Узнание произошло. Двойники-близнецы -- Виола и Себастьян -- выяснены. Виоле остается только переодеться в женское платье. Тут обнаруживается, что платье это находится у капитана корабля, который ее привез в Иллирию, а также, что этот капитан в данное время сидит в тюрьме по иску Мальволио. До этого текст ни одним словом не обмолвился ни о капитане, ни об этом иске. Откуда это неожиданное осложнение действия и фабулы? Для чего? Пьеса кончается через несколько строк, перипетией это служить не может. Интрига не заимствована, а придумана Шекспиром, так что о "рудиментарном мотиве" говорить не приходится. Единственным ответом нашему законному недоумению может служить только допущение некоторой режиссерском вымарки.

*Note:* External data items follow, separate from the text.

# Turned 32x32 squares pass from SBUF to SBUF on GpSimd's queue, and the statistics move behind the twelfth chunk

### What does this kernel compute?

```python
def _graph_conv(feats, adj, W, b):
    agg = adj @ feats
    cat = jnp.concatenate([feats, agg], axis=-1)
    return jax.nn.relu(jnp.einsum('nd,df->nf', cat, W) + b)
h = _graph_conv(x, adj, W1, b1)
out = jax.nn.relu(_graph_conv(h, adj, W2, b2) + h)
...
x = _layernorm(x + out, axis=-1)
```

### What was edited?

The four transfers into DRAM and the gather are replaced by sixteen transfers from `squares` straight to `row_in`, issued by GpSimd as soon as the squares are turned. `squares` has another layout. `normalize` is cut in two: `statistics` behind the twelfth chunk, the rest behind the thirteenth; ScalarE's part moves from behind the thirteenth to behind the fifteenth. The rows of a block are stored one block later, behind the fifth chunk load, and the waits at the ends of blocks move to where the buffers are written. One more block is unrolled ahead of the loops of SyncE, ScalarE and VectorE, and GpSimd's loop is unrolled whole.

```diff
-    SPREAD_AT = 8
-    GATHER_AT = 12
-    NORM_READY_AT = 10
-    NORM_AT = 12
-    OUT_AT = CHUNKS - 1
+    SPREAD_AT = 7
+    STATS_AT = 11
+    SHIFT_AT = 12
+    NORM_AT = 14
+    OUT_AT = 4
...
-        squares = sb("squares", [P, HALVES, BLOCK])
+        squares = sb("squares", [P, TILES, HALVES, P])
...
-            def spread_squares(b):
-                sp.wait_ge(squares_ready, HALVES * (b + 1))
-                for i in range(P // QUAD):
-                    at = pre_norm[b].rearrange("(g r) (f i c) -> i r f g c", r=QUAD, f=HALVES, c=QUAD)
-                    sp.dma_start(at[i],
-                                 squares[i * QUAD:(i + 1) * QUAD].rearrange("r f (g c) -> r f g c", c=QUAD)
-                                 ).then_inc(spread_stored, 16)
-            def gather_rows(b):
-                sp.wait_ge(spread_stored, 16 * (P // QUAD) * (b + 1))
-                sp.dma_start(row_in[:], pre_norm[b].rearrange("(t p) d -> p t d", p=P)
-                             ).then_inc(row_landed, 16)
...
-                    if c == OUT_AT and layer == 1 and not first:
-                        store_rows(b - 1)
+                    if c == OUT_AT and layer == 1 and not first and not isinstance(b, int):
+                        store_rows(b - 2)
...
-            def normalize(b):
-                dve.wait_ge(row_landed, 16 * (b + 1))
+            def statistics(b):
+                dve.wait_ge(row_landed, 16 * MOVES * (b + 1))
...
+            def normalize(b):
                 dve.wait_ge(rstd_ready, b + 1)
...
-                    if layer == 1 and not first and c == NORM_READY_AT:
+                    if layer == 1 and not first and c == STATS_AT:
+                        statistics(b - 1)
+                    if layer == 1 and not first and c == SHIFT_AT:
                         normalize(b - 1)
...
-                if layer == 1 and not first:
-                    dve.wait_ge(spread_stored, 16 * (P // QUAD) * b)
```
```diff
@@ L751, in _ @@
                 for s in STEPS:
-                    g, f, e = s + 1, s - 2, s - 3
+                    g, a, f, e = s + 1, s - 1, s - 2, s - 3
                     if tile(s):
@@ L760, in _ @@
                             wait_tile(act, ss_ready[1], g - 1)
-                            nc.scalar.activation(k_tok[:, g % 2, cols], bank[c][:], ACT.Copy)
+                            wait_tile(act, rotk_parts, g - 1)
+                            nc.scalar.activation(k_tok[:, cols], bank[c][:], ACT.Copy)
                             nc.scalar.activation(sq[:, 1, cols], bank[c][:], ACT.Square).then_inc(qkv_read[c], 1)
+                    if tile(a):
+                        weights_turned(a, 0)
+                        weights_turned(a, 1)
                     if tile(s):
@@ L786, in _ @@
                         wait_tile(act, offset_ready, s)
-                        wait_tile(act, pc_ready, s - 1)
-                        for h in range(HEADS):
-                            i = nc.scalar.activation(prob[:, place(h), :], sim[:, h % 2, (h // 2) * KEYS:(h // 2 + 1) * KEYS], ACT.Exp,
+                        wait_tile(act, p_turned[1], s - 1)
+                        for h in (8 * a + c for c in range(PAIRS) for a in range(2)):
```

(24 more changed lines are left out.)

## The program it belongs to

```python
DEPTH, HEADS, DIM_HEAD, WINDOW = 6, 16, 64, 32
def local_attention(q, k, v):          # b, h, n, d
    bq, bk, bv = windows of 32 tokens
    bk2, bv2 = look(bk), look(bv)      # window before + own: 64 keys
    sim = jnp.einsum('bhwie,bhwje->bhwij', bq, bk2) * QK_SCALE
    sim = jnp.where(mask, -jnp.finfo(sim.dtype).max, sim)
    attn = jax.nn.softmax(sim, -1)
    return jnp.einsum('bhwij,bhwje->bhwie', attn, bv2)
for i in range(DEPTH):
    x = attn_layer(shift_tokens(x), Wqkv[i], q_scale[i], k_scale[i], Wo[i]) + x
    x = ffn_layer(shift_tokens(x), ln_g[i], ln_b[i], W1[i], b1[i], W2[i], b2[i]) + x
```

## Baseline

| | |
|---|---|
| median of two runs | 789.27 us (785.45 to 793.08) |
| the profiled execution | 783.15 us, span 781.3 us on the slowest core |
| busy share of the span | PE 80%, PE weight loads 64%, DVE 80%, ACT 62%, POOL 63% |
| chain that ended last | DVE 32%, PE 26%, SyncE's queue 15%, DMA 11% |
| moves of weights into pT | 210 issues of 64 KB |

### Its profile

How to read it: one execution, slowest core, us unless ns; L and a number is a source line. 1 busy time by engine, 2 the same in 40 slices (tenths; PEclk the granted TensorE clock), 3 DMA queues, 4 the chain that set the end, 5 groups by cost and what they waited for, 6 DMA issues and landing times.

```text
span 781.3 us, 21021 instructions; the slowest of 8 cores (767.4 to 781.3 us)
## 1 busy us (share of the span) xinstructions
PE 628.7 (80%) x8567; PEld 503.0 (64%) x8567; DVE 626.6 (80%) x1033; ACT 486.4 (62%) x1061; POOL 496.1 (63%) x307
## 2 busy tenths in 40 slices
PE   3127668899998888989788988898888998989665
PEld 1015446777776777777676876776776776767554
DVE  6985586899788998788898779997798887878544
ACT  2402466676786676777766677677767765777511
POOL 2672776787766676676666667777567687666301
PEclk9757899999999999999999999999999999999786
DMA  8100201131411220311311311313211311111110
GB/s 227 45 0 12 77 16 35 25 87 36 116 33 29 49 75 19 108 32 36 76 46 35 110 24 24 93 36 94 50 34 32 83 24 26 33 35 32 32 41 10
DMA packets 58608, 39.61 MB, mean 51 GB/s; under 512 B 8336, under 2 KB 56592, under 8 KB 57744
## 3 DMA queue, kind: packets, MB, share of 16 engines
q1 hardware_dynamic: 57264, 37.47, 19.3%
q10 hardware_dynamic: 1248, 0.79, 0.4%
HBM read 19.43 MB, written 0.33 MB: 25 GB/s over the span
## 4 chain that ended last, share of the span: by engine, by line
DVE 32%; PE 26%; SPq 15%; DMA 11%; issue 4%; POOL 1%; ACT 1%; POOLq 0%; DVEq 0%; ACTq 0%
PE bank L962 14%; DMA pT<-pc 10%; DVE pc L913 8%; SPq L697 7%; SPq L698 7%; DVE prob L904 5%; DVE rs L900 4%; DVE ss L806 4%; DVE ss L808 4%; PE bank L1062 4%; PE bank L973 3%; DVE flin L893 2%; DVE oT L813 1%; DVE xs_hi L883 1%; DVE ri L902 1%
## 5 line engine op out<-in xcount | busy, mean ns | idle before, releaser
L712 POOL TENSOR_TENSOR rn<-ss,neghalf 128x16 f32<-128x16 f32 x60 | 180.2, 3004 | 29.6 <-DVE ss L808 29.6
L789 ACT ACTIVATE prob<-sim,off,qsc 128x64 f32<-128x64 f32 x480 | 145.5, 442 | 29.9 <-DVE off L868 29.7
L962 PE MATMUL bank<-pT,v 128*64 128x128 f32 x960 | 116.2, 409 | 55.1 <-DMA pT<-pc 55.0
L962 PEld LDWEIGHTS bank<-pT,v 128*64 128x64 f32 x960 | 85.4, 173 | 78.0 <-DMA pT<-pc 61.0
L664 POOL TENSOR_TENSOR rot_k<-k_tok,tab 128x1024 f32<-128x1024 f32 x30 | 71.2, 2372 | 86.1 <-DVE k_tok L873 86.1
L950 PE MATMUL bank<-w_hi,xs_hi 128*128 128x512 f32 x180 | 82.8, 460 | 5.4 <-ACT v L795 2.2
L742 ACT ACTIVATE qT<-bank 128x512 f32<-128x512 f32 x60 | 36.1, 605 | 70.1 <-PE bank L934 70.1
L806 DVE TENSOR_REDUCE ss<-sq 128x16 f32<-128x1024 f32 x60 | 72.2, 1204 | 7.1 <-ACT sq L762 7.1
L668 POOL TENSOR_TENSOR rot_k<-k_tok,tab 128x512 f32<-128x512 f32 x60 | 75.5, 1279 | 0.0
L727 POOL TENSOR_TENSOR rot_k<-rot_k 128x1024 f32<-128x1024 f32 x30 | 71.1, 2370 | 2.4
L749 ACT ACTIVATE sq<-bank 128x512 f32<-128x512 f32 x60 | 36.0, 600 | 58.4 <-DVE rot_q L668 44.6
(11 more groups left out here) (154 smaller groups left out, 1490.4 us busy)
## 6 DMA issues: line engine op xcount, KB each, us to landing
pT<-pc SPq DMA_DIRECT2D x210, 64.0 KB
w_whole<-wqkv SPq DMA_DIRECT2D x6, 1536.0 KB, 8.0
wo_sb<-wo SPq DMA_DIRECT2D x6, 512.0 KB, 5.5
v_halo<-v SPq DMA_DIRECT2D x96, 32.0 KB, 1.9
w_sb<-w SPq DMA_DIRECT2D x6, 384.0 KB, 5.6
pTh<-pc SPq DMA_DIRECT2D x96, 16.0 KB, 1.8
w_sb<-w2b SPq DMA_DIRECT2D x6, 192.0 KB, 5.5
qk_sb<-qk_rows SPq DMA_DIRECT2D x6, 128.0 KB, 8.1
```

Основной текст, до нас не дошедший, содержал, несомненно, подробное развитие приключений капитана, и Мальволио успел напортить и ему. Это должно было, кстати, оправдать имя этого зловольного субъекта в большей мере, чем это сделано в дошедшей до нас редакции. Весь этот эпизод, однако, пал жертвой сокращения. От него сохранился кончик, нужный только для мотивировки вызова Мальволио и заключительной остроты герцога, словесной концовки текста. Сценометрия расценивалась дороже повествования.